Personal information
- Born: April 9, 1977 (age 49) Auburn, Nebraska, U.S.
- Listed height: 6 ft 2 in (1.88 m)
- Listed weight: 252 lb (114 kg)

Career information
- High school: Auburn (Nebraska)
- College: Nebraska (1995–1998)
- NFL draft: 1999 (7th round, 219th overall pick)

Career history
- Pittsburgh Steelers (1999); St. Louis Rams (2000)*;
- * Offseason or practice squad member only

Awards and highlights
- 2× National champion (1995, 1997); Second-team All-Big 12 (1998); Third-team All-Big 12 (1997);
- Stats at Pro Football Reference

= Chad Kelsay =

American football player (born 1977)

Chad T. Kelsay (born April 9, 1977) is an American former professional football linebacker who played one season with the Pittsburgh Steelers of the National Football League (NFL). He was selected by the Steelers in the seventh round of the 1999 NFL draft. He played college football at the University of Nebraska–Lincoln. He was also a member of the St. Louis Rams.

==Early life==
Chad T. Kelsay was born on April 9, 1977, in Auburn, Nebraska. He played high school football at Auburn High School as a linebacker and tailback. As a senior in 1994, he totaled 100 tackles, three interceptions, four forced fumbles, one fumble recovery, one blocked punt, 931 rushing yards, 13 rushing touchdowns, 14 catches, 235 receiving yards, and four receiving touchdowns. He was also the team's extra point kicker and kicked two 43-yard field goals his senior year. Kelsay was named a first-team all-state linebacker by the Omaha World Herald and the Lincoln Journal Star. He also earned Bluechip Illustrated All-American honors. He participated in track and basketball as well, finishing fifth in the state triple jump in 1994 and averaging 23 points and 10 rebounds per game in basketball. He was also a member of the National Honor Society.

==College career==
Kelsay was a four-year letterman for the Nebraska Cornhuskers of the University of Nebraska–Lincoln from to 1995 to 1998. He played in 11 games his freshman year in 1995, totaling 13 solo tackles, seven assisted tackles, two sacks, and three pass breakups. The 1995 Cornhuskers were consensus national champions. Kelsay appeared in 11 games during the 1996 season, recording ten solo tackles, 13 assisted tackles, and 2.5 sacks. He missed one game that year due to a knee strain. He played in all 12 games, starting ten, in 1997, accumulating 13 solo tackles, 21 assisted tackles, and three sacks while being named third-Team All-Big 12 by the Coaches. The 1997 Cornhuskers were Coaches Poll national champions. Kelsay started all 12 games his senior year in 1998, recording 33 solo tackles, 39 assisted tackles, five sacks, one interception and four pass breakups. He was named second-team All-Big 12 by both the Associated Press and the Coaches that season. Kelsay was also a three-time first-team Academic All-Big 12 selection from 1996 to 1998 and a first-team GTE/CoSIDA Academic All-American in 1998. He graduated in May 1999 with a bachelor's degree in finance. He was inducted into the Nebraska Football Hall of Fame in 2017.

==Professional career==
Kelsay was selected by the Pittsburgh Steelers in the seventh round, with the 219th overall pick, of the 1999 NFL draft. He officially signed with the team on July 8. He played in six games for the Steelers during the 1999 season, recording three solo tackles and one assisted tackle. Kelsay was waived on August 27, 2000.
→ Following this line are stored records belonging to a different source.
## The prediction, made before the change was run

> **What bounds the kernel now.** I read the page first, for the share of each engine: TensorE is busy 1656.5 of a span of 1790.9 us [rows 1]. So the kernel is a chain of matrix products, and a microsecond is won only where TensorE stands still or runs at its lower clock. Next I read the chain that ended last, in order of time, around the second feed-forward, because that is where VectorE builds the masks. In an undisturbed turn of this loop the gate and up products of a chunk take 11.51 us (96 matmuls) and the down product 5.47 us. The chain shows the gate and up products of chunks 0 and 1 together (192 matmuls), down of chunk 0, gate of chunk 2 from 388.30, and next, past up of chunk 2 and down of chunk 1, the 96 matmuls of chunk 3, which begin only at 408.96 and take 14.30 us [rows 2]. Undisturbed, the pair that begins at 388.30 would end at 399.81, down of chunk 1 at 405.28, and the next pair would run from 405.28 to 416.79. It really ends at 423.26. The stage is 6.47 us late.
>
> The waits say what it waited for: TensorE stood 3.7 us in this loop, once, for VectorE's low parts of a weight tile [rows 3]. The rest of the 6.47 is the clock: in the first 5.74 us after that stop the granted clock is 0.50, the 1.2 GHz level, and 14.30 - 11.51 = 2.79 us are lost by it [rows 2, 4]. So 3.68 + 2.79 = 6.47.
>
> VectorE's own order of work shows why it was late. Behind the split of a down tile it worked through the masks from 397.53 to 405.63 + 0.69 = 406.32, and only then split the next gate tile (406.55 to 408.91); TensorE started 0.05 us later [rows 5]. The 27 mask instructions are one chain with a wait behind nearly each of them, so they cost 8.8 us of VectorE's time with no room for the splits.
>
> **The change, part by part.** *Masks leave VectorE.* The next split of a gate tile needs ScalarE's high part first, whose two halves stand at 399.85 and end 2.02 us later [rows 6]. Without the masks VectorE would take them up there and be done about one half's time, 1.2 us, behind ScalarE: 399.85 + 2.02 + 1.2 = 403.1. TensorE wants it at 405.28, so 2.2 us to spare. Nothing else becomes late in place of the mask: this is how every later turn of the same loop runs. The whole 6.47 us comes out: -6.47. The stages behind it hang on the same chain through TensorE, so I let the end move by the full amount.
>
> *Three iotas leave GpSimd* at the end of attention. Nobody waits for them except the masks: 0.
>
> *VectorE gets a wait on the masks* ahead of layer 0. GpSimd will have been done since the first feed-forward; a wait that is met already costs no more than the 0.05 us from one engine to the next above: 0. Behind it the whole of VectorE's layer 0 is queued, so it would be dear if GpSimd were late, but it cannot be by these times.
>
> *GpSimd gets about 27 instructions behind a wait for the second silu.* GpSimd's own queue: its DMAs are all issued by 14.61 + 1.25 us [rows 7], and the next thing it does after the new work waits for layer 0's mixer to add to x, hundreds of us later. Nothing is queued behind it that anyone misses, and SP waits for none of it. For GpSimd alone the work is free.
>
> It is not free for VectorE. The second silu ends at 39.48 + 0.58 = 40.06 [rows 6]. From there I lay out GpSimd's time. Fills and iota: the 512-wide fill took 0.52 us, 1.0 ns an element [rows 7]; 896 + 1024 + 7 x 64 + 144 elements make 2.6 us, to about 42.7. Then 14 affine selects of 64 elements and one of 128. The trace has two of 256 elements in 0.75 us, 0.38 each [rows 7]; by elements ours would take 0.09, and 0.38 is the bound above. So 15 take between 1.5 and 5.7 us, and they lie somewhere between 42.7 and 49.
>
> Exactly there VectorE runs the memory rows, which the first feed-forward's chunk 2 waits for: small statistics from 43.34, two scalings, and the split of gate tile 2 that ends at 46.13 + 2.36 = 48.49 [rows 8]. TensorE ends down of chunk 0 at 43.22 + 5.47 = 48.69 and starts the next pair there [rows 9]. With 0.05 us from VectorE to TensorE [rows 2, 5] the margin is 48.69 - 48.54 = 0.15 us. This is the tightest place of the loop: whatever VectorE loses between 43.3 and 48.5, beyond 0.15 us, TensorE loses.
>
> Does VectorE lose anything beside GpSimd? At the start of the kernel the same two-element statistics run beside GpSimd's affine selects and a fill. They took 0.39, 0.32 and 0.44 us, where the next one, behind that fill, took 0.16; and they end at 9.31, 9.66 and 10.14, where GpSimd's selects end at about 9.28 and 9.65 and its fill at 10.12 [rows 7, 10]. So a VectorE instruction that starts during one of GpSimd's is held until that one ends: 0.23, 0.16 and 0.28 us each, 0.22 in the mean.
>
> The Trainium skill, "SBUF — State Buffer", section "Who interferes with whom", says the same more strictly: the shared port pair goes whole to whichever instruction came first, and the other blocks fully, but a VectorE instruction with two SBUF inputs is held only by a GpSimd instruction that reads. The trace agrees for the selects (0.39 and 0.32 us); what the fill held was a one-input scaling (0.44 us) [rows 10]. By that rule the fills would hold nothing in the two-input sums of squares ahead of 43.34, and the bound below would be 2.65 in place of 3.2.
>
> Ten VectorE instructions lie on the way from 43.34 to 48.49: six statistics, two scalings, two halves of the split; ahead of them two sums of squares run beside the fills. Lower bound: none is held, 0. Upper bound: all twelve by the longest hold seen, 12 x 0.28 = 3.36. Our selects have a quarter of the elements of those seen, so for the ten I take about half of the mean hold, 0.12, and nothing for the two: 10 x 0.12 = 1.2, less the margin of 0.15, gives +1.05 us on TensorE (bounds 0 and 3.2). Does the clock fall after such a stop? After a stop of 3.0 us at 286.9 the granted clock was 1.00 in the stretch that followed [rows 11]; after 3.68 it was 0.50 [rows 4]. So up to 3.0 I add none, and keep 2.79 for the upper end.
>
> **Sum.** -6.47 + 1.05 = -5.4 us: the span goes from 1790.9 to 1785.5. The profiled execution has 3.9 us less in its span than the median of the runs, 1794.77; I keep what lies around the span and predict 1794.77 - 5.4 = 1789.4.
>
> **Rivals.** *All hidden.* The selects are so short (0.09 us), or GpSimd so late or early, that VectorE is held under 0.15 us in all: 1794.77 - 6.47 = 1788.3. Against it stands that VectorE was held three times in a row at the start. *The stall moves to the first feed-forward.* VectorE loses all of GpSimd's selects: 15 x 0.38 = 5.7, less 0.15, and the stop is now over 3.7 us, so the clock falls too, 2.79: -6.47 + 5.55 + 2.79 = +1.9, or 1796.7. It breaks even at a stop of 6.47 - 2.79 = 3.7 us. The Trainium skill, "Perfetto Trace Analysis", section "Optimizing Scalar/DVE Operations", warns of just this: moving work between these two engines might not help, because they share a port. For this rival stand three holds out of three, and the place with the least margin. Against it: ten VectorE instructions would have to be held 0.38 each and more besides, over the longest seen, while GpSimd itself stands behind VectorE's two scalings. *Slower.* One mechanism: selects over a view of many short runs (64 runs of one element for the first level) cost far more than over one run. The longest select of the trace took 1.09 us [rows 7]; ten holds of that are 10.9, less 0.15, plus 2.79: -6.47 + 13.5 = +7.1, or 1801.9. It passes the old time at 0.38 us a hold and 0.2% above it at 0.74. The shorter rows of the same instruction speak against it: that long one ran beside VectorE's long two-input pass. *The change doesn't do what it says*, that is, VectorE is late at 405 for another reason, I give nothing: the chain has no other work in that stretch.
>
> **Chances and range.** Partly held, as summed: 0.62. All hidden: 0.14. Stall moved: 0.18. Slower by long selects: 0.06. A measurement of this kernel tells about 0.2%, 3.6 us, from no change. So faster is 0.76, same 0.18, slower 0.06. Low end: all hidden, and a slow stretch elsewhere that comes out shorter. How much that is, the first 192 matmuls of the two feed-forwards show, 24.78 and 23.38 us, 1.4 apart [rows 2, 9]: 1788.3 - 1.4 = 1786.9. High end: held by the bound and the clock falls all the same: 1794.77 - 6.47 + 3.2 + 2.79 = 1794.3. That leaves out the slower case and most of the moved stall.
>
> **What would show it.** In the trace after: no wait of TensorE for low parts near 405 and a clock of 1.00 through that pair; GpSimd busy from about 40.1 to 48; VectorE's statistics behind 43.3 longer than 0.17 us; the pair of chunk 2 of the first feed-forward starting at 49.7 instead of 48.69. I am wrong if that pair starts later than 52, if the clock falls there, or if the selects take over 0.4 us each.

Kelsay was claimed off waivers by the St. Louis Rams on August 29, 2000. He was waived on September 5, 2000.

==Personal life==
On October 4, 2003, Kelsay was arrested for disturbing the peace at an Amigos restaurant in Lincoln, Nebraska. He later became the executive vice president of sales for a truck company. His brother Chris Kelsay also played in the NFL.